Friday, August 27, 2010

Assignment #1 : The Missing Basics


Professor Goldberg, in the video found here talks about what he calls “The Missing Basics”. Things that the average engineer coming out of a technical institution just doesn’t know. As an Indian who flew half across the world in the pursuit of a decent engineering education, I’m struck by how relevant his points are even for an engineering student from India. A typical IITian (a student graduating from one of the seven Indian Institutes of Technology – the premier engineering colleges in India) will have brilliant math skills. Given a question and nothing else more than a piece of paper and a pencil and he’ll probably be able to give you the answer you were looking for instantly. Put him in the real world however and ask him to innovate and come up with creative solutions, and he’s lost more often than not. To be fair, it’s not exactly his fault : from an extremely young age, Indian students are taught not to ask questions. To follow blindly the orders/advice of your parents, your seniors and your teachers.
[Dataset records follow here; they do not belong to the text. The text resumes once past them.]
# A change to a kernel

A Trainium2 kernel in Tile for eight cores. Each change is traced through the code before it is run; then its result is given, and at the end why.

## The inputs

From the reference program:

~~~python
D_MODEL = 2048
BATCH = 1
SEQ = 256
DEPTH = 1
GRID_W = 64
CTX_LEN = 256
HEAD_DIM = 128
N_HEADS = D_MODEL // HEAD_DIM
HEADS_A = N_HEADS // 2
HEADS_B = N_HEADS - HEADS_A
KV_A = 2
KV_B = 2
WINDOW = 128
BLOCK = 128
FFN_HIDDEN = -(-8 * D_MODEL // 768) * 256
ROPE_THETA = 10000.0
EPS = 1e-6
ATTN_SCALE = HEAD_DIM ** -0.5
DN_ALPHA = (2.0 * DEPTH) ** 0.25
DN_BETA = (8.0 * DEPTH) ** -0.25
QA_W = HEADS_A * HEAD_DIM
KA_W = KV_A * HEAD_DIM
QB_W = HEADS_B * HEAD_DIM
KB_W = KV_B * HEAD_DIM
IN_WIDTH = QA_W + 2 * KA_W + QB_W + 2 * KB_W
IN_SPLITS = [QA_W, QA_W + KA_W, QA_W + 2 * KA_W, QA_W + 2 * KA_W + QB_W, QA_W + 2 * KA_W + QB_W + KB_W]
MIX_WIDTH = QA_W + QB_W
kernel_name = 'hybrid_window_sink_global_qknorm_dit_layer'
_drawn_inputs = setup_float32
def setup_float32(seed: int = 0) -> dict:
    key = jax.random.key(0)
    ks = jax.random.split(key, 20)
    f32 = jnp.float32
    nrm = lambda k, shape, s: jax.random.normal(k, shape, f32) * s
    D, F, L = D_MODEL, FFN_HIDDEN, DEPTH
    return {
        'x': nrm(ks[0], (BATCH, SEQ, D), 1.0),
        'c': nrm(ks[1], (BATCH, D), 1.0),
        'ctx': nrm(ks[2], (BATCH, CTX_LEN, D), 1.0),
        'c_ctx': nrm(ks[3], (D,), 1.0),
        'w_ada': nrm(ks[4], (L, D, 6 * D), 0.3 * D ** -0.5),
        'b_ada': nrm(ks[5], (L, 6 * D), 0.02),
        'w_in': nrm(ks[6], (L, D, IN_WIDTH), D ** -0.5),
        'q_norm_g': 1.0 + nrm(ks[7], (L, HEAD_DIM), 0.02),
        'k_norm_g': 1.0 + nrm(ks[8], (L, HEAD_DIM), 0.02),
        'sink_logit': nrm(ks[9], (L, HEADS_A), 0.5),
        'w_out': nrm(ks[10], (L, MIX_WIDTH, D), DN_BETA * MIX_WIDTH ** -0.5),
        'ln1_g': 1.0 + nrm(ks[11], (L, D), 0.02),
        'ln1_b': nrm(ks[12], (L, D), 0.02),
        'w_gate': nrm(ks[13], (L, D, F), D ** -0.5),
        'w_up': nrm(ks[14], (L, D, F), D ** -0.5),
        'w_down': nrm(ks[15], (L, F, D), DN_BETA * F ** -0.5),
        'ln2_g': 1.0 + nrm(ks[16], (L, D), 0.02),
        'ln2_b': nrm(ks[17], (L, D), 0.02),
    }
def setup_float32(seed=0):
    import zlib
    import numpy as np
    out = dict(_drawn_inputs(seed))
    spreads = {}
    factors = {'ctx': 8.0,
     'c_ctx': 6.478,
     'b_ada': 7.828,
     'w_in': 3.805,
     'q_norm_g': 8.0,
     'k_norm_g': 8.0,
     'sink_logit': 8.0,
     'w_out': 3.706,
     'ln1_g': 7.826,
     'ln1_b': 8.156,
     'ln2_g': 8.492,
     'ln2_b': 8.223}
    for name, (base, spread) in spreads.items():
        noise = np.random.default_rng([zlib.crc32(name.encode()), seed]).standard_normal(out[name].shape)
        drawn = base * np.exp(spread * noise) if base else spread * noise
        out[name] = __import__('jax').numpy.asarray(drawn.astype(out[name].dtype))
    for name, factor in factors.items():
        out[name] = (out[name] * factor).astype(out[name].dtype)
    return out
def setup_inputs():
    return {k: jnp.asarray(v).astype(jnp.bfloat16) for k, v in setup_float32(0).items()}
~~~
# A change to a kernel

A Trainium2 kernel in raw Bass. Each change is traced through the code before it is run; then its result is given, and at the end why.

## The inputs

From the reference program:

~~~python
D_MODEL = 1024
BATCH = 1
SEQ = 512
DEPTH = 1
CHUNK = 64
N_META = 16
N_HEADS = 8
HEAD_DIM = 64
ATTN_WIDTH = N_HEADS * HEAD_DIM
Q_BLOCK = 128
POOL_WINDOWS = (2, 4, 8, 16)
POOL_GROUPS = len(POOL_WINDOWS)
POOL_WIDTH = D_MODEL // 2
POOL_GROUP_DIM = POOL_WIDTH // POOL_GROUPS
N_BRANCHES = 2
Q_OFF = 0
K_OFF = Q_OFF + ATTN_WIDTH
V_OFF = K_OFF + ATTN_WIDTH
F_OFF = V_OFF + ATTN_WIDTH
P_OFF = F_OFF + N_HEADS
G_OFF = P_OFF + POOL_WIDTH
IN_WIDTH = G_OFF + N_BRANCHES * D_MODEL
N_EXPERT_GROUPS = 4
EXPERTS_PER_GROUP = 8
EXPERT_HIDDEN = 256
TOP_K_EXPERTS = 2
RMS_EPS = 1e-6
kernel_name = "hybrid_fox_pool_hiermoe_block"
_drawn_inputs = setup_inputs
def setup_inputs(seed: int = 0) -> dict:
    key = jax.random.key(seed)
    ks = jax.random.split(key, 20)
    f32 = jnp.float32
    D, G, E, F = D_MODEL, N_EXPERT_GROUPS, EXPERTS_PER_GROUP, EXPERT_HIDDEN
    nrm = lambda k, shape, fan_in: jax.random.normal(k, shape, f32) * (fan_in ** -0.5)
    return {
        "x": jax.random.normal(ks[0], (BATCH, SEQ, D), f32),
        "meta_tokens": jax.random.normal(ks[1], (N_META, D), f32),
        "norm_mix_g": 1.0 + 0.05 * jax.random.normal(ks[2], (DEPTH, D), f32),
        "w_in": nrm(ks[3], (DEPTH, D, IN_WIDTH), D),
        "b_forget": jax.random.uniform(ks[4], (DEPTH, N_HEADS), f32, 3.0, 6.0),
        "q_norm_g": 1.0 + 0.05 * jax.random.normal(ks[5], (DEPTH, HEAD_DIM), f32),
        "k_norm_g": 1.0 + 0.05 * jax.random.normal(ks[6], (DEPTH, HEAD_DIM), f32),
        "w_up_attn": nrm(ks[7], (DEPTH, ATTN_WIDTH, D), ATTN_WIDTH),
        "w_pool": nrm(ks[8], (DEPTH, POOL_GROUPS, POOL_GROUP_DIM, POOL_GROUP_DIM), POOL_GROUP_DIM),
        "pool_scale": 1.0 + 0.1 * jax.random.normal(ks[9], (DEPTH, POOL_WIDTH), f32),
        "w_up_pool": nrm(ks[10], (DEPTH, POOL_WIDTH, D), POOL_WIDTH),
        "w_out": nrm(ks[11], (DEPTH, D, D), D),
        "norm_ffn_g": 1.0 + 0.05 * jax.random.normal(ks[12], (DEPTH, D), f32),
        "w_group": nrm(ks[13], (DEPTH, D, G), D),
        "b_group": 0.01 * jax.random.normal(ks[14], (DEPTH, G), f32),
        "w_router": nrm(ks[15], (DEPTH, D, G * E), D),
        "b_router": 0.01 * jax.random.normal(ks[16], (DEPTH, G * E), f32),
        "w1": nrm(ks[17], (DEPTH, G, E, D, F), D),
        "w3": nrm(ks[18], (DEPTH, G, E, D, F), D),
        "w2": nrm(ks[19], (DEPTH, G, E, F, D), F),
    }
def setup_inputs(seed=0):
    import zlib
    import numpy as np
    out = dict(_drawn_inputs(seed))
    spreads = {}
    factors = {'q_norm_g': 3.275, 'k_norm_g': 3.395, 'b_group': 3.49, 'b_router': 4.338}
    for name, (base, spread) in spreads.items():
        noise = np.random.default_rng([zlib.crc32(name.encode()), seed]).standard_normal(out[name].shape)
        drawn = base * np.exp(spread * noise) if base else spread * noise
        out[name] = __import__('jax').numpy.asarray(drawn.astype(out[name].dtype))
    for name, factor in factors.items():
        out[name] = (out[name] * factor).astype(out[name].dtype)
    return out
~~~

His job is to lock himself away in a box to ‘study’ – memorize the text till you can reproduce it word by word in the examinations. Get the marks, get into an IIT, graduate and get a job to support his family. No understanding required. He is under immense pressure to conform; in India – you are your marks. A 90% is brilliant, a 60 worthless (even if he can play the guitar like Hendrix or paint like Raphael). He doesn’t know how to ask questions, model, decompose or visualize and cringes when he’s asked to communicate more than a few words at a time. This is exactly what ,propels thousands of indians to the far corners of the globe, to pursue more complete educations – ones where you can ask questions, think differently and have your own unique brand of creativity rewarded. So in this regard, I believe Professor Goldberg is spot on. Since we live in a world where the average engineer spends less than 30% of his time using the math, physics and chemistry he learns in college (and taking into consideration the scores of Indian engineers who use engineering as a foundation degree before completing and MBA and jumping into the foray of stock brokers and civil servants, their engineering degree gathering dust on some wall of his office) we need engineers who are both innovative and expressive. Though it hardly counts as a mini-action plan, I plan to become one.

By the end of the semester, I plan to be develop my communication skills, both oral and written. The former by taking the initiative to participate in different public speaking roles and the latter simply by writing as many assignments as I’m able. Additionally I plan on becoming a more extroverted person – simply by interacting with as many different types of people as I’m able: from jocks to DDR nerds. Not very detailed perhaps. But (hopefully) effective.

Thursday, August 26, 2010

Place Holder

Welcome to the blog of Karmanya Aggarwal. This shall (eventually) be the blog I post all my ENG 198 assignments on, which (I think) is pretty damn cool.

Hopefully I should have the first assignment done tonight.